(What needs to be done): What lines in the following entries hold the word "shape"? Copy each one.

(Extracted records):
▼▼▼
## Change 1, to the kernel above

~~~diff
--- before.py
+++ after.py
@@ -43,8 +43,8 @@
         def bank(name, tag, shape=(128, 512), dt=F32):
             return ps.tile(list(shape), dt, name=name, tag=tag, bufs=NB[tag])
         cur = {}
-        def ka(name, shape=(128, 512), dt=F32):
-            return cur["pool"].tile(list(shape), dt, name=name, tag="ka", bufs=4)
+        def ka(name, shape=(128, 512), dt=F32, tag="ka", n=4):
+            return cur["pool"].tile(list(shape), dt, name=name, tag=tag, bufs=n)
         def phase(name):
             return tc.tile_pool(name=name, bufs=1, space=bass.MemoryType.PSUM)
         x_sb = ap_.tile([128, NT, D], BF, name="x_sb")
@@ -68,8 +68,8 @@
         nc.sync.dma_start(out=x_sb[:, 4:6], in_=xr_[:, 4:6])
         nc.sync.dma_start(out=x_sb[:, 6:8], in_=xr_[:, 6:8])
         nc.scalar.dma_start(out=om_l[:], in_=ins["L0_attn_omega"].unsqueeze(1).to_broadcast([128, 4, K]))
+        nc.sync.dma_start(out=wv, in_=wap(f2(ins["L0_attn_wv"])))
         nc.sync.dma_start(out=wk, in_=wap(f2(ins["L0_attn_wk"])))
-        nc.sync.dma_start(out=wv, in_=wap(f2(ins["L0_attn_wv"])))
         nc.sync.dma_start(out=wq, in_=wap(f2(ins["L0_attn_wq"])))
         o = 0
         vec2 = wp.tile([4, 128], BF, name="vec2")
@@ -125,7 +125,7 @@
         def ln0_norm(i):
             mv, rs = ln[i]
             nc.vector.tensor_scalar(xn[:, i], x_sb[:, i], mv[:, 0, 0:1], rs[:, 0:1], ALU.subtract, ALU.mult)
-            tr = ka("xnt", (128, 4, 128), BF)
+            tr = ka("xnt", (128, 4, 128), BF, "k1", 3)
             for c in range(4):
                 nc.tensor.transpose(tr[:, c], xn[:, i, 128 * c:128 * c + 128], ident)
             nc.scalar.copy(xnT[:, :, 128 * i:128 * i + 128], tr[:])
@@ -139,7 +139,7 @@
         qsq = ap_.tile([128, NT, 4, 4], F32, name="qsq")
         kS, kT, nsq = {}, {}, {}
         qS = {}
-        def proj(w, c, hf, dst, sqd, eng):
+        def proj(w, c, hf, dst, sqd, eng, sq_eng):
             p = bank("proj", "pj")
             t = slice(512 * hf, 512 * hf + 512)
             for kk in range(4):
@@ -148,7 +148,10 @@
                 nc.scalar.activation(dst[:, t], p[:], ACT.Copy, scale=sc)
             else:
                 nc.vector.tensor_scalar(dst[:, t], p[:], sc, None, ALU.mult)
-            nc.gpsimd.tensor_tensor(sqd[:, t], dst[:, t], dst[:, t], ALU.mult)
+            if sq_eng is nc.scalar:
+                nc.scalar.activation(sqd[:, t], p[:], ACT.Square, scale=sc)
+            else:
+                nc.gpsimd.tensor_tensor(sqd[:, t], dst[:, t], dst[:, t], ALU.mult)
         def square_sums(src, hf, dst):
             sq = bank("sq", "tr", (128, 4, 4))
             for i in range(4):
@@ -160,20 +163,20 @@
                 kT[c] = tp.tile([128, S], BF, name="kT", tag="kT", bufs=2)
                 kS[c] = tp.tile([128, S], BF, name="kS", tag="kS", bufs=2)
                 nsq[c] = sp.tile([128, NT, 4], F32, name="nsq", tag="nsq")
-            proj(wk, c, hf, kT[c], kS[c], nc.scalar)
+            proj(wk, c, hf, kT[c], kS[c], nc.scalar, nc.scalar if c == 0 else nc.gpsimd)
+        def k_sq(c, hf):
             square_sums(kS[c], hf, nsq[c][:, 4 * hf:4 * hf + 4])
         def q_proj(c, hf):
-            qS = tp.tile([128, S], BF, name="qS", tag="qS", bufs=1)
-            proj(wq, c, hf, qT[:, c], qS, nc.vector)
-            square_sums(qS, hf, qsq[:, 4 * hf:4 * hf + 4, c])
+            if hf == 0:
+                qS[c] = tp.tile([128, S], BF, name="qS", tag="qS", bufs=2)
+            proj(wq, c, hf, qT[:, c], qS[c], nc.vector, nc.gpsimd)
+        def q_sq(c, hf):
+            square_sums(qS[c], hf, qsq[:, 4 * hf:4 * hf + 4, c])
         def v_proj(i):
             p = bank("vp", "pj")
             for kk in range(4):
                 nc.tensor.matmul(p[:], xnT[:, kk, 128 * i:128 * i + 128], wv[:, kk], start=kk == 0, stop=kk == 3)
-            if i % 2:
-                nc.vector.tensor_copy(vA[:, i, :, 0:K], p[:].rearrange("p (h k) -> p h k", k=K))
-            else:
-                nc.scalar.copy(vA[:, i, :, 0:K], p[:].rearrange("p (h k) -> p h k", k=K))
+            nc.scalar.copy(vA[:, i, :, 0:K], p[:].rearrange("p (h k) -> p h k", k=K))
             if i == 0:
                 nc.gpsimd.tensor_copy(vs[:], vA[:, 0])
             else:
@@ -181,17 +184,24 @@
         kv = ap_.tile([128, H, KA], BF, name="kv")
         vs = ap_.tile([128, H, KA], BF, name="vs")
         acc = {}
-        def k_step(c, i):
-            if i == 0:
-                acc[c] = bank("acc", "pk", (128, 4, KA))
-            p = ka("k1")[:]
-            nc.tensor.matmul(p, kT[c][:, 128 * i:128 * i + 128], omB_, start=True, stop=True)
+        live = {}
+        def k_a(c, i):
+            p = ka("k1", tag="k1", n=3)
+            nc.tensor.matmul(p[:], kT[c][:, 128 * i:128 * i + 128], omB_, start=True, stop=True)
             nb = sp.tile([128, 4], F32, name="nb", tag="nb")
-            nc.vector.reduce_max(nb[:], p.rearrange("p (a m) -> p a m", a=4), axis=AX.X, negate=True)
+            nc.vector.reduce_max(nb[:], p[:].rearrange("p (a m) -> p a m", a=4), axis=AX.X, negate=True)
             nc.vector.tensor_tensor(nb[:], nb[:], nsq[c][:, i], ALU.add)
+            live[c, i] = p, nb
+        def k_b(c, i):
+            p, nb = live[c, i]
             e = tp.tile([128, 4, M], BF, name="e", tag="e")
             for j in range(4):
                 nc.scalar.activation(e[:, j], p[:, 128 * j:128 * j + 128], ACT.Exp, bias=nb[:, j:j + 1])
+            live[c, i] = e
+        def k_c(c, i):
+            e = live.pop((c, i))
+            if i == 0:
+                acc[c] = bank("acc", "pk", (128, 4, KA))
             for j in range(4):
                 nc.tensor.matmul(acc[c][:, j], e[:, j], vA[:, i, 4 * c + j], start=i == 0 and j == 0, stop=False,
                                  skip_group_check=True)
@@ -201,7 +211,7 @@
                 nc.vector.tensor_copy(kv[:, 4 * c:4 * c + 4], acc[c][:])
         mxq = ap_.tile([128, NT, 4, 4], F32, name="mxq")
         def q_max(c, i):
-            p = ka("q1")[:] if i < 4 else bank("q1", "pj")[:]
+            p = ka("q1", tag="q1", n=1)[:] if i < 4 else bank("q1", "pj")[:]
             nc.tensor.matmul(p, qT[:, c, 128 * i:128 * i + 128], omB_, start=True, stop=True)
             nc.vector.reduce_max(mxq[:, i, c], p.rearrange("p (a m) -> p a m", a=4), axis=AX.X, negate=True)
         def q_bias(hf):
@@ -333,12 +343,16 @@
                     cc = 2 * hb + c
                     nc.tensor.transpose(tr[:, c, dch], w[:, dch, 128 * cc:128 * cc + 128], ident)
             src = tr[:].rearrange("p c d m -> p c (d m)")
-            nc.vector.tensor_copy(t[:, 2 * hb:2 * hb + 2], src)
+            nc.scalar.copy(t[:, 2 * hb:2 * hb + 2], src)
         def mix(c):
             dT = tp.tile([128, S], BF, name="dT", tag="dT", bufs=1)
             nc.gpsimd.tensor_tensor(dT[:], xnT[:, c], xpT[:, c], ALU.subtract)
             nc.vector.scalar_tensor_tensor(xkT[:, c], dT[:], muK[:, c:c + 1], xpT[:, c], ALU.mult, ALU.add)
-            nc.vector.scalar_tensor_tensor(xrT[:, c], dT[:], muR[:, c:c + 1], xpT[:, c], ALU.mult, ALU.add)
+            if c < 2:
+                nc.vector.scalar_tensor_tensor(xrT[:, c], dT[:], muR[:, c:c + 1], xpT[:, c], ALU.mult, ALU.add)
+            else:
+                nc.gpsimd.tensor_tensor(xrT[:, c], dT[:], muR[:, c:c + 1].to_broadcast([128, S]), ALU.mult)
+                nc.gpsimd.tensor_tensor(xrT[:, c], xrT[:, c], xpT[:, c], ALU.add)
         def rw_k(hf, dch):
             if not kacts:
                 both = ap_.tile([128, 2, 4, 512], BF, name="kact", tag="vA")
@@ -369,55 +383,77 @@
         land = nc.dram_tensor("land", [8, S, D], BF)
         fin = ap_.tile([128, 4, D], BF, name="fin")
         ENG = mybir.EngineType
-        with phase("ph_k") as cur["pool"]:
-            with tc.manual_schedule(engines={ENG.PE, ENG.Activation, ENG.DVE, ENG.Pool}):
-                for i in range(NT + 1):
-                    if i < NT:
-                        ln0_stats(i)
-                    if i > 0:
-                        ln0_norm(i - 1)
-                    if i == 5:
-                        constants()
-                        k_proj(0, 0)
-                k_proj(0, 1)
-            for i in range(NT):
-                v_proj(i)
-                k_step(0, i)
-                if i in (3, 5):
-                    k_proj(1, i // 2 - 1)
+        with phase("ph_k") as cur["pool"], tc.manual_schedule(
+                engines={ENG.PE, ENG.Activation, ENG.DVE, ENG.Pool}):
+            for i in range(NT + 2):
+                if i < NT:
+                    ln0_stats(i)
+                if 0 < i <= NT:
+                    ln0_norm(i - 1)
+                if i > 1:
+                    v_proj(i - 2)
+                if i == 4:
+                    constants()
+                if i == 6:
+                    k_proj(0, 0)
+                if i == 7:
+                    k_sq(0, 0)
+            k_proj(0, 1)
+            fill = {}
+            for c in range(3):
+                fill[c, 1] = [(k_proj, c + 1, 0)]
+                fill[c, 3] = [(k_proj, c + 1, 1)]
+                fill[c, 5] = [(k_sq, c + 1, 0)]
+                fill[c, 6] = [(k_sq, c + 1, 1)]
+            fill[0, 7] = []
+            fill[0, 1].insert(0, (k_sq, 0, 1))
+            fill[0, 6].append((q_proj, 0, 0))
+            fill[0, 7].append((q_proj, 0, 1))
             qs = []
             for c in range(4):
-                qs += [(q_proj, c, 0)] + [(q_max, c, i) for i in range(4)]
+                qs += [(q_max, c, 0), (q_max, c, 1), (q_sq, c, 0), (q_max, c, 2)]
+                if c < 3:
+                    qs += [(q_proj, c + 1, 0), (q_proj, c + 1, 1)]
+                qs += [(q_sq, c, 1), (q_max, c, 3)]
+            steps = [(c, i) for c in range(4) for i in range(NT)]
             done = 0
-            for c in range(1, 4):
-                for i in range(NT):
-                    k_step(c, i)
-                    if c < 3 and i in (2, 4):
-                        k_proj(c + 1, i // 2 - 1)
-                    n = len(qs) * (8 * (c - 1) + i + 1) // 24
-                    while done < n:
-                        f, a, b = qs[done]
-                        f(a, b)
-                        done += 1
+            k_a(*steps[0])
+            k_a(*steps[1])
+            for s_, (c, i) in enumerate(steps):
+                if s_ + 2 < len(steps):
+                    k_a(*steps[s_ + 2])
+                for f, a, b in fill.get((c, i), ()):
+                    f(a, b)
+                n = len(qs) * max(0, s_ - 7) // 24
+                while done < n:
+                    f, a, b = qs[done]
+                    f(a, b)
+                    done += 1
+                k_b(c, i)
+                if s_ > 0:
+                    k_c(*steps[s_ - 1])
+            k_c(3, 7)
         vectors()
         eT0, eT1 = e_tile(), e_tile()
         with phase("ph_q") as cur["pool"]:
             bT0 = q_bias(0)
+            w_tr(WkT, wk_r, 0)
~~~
▲▲▲
(Task response):
         def bank(name, tag, shape=(128, 512), dt=F32):
             return ps.tile(list(shape), dt, name=name, tag=tag, bufs=NB[tag])
-        def ka(name, shape=(128, 512), dt=F32):
-            return cur["pool"].tile(list(shape), dt, name=name, tag="ka", bufs=4)
+        def ka(name, shape=(128, 512), dt=F32, tag="ka", n=4):
+            return cur["pool"].tile(list(shape), dt, name=name, tag=tag, bufs=n)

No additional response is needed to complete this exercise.